原来区上的头头儿喜欢好马快枪。那天路过公社,一眼就认出了马驹是匹好马。就让公社“头头儿”给其麦多吉生产队转交六十元钱,把马牵到区上。不料怎么也无法骑上马背,那马太野,又不好好吃草料。听说其麦多吉生产队有一个从部队回来的尼玛多吉骑过这匹马,就决定让他参加革命,改造那匹野马。
尼玛多吉跑到区上专门喂养公家马匹的马厩里一看,还真是它。可怜它几乎被捆在几根木柱之间,越发显得高大,但瘦骨棱棱,它狂暴依然,怒气腾腾,嘶声却悲切。
“它吃吗?”尼玛多吉问管理公家马匹的干部。
“有时吃,但吃得很少”管理公家马匹的干也忧心忡忡“看,瘦成这样,要饿死的”。
“它身上带着绳子就不吃,全给它解下看它吃不吃”
尼玛多吉心里没有把握,因为它知道要把它放了它才吃。
“解绳子? 跑了呢?”
“跑了也比饿死好,是不”?尼玛多吉反问道。
那位管理公家马匹的干部就点了点头。
尼玛多吉轻轻地抚着它的脖子,好小声、好小声的对它说,你受罪了。它忽然安静下来,看住它,似乎认出了它,他慢慢地把它前腿、后腿和腰上捆的绳索都解了下,只留笼头缰绳,牵它出了马厩,来到区院坝外边的水沟边。
水沟里的水很清凉,沟边的草也还好。它只把鼻子在水面上触了一下,没喝水也不吃草。
它昂起头看天,看四周的山,看远方。尼玛多吉心里“咯噔”地一响,这时马驹看了他一眼,又把目光移开了。
尼玛多吉几把就解下了马笼头,而马驹却没有反应。尼玛多吉愣了一阵,猛然大吼道:“去吧,你……去吧!”扬着巴掌在它背上一拍,它一摇头,似乎清醒过来,再摇摇头,的确,头上、嘴里也没什么东西了!它昂起来,那声震云天的嘶鸣依然那么雄壮,它没有再犹豫,朝着它出生的地方狂奔而去……

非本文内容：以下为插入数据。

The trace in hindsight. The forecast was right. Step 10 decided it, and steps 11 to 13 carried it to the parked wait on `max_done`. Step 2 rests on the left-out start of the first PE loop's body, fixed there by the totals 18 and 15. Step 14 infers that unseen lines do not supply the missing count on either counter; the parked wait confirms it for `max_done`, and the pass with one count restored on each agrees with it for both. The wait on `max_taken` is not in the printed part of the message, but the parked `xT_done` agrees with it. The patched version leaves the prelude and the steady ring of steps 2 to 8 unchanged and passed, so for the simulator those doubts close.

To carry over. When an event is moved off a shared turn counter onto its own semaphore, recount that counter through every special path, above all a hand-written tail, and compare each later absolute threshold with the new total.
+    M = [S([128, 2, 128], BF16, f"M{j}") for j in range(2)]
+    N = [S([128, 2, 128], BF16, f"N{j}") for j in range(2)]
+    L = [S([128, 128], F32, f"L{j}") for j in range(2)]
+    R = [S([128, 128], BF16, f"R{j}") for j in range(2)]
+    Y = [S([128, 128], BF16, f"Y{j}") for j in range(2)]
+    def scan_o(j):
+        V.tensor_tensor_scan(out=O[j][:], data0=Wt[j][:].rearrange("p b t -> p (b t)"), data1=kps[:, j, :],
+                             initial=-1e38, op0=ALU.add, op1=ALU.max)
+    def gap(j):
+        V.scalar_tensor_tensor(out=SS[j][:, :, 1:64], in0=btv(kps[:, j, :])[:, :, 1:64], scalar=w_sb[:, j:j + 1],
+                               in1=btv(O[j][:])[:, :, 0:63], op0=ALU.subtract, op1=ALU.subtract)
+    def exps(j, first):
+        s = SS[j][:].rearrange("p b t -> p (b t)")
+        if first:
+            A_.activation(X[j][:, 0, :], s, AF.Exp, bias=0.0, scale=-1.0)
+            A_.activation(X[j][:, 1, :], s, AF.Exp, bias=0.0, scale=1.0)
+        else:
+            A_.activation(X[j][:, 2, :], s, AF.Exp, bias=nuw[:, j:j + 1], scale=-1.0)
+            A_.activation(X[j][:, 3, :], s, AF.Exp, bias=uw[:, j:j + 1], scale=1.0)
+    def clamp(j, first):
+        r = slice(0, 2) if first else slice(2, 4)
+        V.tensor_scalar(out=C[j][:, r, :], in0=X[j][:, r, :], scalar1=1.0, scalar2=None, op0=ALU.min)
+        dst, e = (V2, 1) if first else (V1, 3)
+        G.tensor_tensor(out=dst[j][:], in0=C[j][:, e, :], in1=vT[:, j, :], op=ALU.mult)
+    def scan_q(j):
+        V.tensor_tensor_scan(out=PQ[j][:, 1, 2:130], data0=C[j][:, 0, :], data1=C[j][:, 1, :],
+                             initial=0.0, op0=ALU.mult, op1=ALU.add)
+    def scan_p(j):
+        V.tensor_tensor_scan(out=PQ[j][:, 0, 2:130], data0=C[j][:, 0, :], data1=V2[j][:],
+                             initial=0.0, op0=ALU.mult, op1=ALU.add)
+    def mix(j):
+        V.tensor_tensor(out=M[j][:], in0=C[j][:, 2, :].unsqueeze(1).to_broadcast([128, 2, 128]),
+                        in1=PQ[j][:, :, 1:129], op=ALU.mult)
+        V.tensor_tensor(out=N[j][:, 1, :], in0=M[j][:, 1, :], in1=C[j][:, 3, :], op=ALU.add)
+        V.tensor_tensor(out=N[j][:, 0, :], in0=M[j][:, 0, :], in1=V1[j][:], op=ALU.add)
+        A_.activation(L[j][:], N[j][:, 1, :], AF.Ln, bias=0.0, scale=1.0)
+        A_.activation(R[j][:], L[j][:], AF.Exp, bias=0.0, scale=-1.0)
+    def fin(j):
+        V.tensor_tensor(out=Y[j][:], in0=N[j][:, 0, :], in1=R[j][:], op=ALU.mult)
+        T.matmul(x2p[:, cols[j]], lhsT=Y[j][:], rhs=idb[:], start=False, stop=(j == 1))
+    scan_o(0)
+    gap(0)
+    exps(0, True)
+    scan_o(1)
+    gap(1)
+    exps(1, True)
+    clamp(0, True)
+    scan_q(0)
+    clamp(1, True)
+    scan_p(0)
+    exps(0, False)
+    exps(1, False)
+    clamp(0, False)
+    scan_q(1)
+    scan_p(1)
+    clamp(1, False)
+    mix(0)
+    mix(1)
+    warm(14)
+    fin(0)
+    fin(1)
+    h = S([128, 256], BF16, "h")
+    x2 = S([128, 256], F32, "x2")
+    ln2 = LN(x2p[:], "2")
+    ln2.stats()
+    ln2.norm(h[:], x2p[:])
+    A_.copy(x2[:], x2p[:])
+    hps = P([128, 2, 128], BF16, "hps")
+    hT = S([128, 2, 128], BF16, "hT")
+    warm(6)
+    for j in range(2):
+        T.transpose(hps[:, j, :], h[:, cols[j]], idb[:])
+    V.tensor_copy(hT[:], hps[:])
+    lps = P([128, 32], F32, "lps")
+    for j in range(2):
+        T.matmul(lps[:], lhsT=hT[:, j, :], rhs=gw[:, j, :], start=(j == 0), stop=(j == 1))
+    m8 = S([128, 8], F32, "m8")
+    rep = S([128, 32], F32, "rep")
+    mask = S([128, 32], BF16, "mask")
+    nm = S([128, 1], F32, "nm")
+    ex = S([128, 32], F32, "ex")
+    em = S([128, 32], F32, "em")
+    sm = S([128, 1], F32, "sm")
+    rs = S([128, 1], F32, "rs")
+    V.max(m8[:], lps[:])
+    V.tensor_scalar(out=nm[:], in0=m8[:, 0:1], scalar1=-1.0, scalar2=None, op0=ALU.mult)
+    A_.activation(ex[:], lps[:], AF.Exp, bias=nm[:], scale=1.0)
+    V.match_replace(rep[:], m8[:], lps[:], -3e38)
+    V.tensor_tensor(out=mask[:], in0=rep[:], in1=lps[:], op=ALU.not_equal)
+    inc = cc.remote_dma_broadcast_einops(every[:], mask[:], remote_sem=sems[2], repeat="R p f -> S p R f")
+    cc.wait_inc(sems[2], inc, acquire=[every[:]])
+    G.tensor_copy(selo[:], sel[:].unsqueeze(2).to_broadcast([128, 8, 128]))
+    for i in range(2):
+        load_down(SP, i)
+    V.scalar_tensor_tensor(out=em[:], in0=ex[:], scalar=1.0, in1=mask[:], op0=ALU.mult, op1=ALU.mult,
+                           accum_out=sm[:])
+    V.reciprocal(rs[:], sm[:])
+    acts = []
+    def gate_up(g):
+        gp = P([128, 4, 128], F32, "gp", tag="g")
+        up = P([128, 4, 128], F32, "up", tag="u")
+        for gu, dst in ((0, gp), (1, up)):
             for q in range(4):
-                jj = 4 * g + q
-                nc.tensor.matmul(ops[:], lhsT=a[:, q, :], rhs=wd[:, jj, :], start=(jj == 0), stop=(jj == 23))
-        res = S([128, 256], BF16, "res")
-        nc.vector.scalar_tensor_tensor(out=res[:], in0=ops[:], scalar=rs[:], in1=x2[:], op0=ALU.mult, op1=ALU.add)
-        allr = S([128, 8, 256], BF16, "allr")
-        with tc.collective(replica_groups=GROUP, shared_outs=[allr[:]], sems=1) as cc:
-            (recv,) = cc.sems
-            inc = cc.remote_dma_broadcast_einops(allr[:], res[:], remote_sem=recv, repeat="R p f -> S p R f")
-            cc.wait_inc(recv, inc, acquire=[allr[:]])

尼玛多吉不知手里的缰绳掉了水沟,突然醒悟,赶快弯腰从水里捞出来,他直起腰时却看见那马闪电般朝他奔来,却又在距他十多步远的地方站住,朝着他嘶鸣、跳跃,忽然,它转身就跑,一会便没了踪影… …
(十)
区上那位“头头儿”坚决不同意说是尼玛多吉故意放走了马的意见。但他又说,还没正式报到就使公家财产受到损失,没有责任心的人,还是不用的好。也不能说走就走,要赔偿才准走。赔六十元钱。
尼玛多吉一听这话好高兴,赶紧答应赔,可身上只有二十元钱。区上的“头头儿”就说先赔二十,四十块回去了赶快带来。
一天班也没上成,尼玛多吉就回去了。